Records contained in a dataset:
#####
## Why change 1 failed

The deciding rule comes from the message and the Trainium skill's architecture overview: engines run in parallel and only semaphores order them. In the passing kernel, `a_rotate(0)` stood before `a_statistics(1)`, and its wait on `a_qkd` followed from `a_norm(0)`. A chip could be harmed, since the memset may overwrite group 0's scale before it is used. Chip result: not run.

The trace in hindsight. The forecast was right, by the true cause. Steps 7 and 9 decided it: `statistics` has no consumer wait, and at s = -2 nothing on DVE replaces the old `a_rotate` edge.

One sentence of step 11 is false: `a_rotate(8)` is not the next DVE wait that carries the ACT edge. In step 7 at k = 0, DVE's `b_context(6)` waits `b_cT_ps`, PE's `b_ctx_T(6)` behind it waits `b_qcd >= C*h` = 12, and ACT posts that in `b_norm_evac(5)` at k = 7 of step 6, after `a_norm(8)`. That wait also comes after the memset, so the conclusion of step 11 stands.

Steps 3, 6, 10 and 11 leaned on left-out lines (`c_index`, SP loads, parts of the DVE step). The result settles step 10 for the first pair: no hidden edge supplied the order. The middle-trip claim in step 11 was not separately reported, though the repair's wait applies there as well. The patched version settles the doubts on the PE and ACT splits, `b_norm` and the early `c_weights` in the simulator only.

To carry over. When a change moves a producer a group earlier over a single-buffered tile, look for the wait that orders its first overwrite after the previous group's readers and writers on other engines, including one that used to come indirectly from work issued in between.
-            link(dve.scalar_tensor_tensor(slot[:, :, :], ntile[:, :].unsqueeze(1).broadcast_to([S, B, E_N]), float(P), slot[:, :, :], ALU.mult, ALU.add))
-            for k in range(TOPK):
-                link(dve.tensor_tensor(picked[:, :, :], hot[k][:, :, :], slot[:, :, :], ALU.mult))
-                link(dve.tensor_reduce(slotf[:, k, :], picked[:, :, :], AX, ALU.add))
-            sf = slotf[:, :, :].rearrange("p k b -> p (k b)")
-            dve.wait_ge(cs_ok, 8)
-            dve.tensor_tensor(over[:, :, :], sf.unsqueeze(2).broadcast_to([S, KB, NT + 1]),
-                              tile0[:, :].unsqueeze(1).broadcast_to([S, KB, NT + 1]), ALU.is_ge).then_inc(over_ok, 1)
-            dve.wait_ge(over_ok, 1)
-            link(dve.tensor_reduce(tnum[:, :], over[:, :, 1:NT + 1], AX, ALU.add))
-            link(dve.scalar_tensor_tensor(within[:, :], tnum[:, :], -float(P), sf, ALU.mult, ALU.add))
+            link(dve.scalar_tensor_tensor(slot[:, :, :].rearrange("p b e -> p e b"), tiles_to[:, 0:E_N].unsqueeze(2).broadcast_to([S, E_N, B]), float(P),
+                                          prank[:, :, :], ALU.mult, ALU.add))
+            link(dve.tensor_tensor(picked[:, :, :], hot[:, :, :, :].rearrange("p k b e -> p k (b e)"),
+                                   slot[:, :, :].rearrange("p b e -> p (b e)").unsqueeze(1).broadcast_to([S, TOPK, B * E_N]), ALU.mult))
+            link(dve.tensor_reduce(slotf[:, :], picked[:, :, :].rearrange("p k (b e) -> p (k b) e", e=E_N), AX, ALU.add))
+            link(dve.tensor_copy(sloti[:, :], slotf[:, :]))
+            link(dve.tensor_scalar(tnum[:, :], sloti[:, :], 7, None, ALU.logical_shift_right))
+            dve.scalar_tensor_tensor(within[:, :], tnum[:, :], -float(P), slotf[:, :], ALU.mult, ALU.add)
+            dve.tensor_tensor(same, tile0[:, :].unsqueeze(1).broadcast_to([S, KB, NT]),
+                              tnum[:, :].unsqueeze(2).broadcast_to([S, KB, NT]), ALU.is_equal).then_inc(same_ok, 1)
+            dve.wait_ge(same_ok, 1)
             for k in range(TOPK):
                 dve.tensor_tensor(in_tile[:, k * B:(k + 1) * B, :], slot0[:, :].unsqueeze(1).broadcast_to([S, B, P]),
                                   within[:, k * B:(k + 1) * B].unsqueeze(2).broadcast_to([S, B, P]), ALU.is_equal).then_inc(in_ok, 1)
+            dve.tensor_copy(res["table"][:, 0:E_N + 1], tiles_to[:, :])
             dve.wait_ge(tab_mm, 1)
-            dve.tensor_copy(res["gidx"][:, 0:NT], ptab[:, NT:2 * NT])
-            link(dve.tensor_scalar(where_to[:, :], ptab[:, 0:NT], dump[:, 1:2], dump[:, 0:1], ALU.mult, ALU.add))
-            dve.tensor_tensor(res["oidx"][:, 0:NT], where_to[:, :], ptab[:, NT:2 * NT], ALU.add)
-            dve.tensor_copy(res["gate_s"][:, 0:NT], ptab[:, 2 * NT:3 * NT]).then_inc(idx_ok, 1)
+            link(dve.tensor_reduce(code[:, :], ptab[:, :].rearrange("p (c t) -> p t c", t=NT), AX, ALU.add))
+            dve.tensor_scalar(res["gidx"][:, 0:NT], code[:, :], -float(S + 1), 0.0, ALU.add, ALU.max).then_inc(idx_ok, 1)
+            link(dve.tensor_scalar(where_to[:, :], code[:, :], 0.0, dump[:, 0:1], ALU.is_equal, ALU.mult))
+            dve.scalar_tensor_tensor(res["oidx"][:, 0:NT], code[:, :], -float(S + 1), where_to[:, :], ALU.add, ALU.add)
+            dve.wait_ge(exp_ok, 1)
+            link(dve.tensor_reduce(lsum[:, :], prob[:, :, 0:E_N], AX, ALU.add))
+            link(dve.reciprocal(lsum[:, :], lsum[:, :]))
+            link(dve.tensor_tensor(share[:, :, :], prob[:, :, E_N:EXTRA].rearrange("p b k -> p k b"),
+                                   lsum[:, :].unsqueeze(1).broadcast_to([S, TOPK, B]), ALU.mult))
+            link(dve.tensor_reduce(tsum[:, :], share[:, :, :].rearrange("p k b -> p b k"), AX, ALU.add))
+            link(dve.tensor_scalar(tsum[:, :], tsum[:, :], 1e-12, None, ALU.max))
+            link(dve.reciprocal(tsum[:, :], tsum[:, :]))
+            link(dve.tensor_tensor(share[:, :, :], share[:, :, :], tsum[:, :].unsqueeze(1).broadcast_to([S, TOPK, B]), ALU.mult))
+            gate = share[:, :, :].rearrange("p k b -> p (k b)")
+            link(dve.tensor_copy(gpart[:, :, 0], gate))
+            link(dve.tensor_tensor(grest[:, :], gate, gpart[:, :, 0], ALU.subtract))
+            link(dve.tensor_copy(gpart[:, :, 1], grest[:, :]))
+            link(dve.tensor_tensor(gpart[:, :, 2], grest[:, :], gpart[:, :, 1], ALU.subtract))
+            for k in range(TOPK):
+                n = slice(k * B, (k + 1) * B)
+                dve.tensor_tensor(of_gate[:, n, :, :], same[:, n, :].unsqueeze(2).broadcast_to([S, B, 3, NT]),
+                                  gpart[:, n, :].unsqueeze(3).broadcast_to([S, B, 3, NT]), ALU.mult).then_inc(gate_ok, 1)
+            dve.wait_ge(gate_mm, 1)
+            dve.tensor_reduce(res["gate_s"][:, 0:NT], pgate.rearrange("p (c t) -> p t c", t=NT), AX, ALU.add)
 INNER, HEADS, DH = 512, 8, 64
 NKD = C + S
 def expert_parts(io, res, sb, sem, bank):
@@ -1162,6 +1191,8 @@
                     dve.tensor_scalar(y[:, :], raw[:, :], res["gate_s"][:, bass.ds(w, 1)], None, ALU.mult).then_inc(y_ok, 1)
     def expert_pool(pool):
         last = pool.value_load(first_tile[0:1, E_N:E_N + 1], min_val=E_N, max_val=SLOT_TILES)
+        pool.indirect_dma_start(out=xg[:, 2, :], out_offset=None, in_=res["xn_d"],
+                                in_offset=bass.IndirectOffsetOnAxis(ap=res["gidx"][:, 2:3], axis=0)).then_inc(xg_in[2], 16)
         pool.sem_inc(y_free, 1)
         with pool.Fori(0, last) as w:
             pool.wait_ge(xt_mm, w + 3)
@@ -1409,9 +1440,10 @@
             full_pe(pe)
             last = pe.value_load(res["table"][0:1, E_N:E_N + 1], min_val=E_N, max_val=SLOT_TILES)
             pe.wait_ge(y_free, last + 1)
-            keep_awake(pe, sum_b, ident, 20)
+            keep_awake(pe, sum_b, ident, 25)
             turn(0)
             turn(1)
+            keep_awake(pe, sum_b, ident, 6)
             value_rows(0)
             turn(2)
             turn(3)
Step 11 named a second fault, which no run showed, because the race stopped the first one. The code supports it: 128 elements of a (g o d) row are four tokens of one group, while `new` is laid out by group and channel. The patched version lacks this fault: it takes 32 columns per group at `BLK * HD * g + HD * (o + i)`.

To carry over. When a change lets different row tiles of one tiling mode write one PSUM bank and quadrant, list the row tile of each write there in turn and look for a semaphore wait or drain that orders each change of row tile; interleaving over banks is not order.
#####
▸ PROMPT: If the string "picked" appears in a line of the entries, report the line.

▸ RESPONSE AREA:
-                link(dve.tensor_tensor(picked[:, :, :], hot[k][:, :, :], slot[:, :, :], ALU.mult))
-                link(dve.tensor_reduce(slotf[:, k, :], picked[:, :, :], AX, ALU.add))
+            link(dve.tensor_tensor(picked[:, :, :], hot[:, :, :, :].rearrange("p k b e -> p k (b e)"),
+            link(dve.tensor_reduce(slotf[:, :], picked[:, :, :].rearrange("p k (b e) -> p (k b) e", e=E_N), AX, ALU.add))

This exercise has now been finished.